Peut-on être contre le dépistage précoce ?
Dans le discourus dominant, le dépistage précoce est une
réponse d’une légitimité convenue et évidente : comment peut-on être
contre ce qui « guérit » un problème d’autant mieux qu’il sera pris
précocement, contre ce qui va permettre d’anticiper les conséquences de la
déficience ou du trouble, et de les corriger d’autant mieux que le problème
sera identifié précocement, contre ce qui va permettre, en fonction de cette
connaissance précoce, de faire les bon choix (médicaux, technologiques,
éducatifs…) ? Et pourtant…
En effet le dépistage néo-natal de la surdité n’a qu’un seul
but, celui de traiter la déficience de l’ouïe d’un point de vue uniquement
médical. Selon ce point de vue, un tel dépistage permet un diagnostic plus
précoce, et par conséquent un équipement prothétique (prothèse auditive
numérique ou implantation cochléaire) également plus précoce, gage, selon de
nombreuses études, d’une meilleure efficience dans la perspective de
performance auditive et d’acquisition de la langue orale.
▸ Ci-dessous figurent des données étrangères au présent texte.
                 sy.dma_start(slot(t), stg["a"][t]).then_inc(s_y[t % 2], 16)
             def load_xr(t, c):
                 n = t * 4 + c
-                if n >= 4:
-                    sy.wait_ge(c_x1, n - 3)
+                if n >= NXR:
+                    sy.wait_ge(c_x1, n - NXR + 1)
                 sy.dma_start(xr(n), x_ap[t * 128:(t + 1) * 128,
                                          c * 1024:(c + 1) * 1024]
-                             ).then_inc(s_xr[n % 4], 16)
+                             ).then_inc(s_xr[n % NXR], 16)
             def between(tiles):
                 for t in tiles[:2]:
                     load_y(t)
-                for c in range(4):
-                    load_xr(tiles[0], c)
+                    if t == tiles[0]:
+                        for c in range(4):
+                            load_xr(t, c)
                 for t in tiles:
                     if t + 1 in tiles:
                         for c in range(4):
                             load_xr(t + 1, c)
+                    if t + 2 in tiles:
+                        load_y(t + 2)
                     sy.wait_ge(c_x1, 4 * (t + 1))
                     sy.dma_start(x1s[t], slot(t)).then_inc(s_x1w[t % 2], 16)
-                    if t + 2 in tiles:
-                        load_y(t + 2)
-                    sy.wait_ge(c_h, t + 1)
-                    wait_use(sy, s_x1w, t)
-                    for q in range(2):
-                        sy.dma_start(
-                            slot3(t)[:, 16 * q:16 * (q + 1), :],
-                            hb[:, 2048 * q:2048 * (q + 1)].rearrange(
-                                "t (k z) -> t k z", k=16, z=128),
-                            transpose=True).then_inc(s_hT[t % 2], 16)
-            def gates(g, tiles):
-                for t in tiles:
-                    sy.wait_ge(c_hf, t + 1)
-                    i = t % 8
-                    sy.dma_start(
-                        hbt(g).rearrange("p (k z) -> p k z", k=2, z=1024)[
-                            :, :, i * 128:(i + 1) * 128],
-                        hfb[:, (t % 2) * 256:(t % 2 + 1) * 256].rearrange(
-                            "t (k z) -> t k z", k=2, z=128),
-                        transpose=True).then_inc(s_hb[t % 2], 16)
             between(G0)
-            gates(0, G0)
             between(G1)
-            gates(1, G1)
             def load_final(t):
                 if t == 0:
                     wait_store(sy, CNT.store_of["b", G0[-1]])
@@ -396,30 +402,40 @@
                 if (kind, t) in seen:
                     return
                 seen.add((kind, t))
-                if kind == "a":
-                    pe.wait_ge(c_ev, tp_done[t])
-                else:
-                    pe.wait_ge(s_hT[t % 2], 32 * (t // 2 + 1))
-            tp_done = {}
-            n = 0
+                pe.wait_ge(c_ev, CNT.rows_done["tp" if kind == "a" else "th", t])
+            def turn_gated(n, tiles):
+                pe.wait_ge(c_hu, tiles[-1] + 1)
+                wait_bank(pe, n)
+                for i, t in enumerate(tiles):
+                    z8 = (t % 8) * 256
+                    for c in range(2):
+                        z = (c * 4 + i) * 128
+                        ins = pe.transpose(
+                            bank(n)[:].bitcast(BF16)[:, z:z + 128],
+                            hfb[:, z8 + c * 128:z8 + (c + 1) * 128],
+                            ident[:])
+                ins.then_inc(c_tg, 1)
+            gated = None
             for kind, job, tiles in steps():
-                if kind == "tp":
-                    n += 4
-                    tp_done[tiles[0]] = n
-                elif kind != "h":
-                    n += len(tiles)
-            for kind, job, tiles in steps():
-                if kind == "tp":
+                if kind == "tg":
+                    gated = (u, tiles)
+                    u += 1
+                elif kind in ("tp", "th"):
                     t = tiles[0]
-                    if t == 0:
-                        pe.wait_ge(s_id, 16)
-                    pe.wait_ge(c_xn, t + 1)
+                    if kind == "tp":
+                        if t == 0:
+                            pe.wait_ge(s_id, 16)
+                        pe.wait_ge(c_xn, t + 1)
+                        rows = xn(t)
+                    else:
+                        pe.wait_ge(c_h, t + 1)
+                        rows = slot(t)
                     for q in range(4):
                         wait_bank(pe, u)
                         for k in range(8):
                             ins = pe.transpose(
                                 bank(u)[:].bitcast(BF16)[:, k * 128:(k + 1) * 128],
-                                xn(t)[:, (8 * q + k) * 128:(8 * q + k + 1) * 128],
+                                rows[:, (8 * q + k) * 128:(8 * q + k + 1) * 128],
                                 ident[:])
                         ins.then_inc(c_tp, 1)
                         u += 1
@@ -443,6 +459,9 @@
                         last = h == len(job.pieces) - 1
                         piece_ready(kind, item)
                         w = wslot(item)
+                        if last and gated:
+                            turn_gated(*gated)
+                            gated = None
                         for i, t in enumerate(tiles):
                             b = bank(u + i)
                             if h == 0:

La plasticité
cérébrale permet en effet de mettre en place des bonnes compétences à ce
niveau.
Mais on pourrait aussi se dire, puisqu’une telle plasticité
cérébrale existe, qu’il faudrait en profiter pour proposer aux enfants repérés
lors de ce dépistage de suppléer à leur éventuelle déficience auditive par une
communication multimodale, et en particulier visuelle, en y intégrant le plus
possible des éléments d’une langue de communication visuelle et signée.
On permettrait ainsi à ces enfants d’entrer en relation avec
leur environnement humain de manière satisfaisante et gratifiante. Et on
éviterait ces phénomènes de distanciation (voire de rupture de la relation
« maternante ») du parent d’avec son enfant, parent à qui on annonce
que son enfant sera peut-être sourd, qu’il faut attendre pour savoir, qu’en
attendant il n’y a rien à faire, mais que quand on saura, on pourrai lui
redonner l’audition. Dans cet intermède en suspens, ce parent peut se mettre
aussi en suspension de la relation avec son enfant. Et on éviterait aussi le
vide précoce qu’on risque d’imposer à ceux dont l’implant ne va pas correctement fonctionner socialement (et
il y en a quand même !). Alors qu’un tel dépistage pourrait être
l’occasion de mettre en place de nouvelles modalités de relation, plus
polymodales ; et même pour celui qui s’avèrera non sourd, ce sera une
richesse !
Masi non justement, le dépistage n’est pas fait pour cela.
Il est instrumentalisé pour anticiper le traitement médical de la déficience lorsqu’elle
sera confirmée. Parce que pour de nombreux professionnels, médicaux en
particulier, ne pas entendre, et surtout ne pas parler oralement (pendant de
l’horreur que représente le fait de parler gestuellement) est une situation qui
empêche l’accès à la qualité d’humain à part entière.
Alors oui au dépistage précoce, non à son
instrumentalisation. Oui au dépistage précoce, sous conditions d’actions
éducatives de développement des perceptions polymodales, y compris dans le
domaine langagier, pour tous ceux qui sont ainsi dépistés.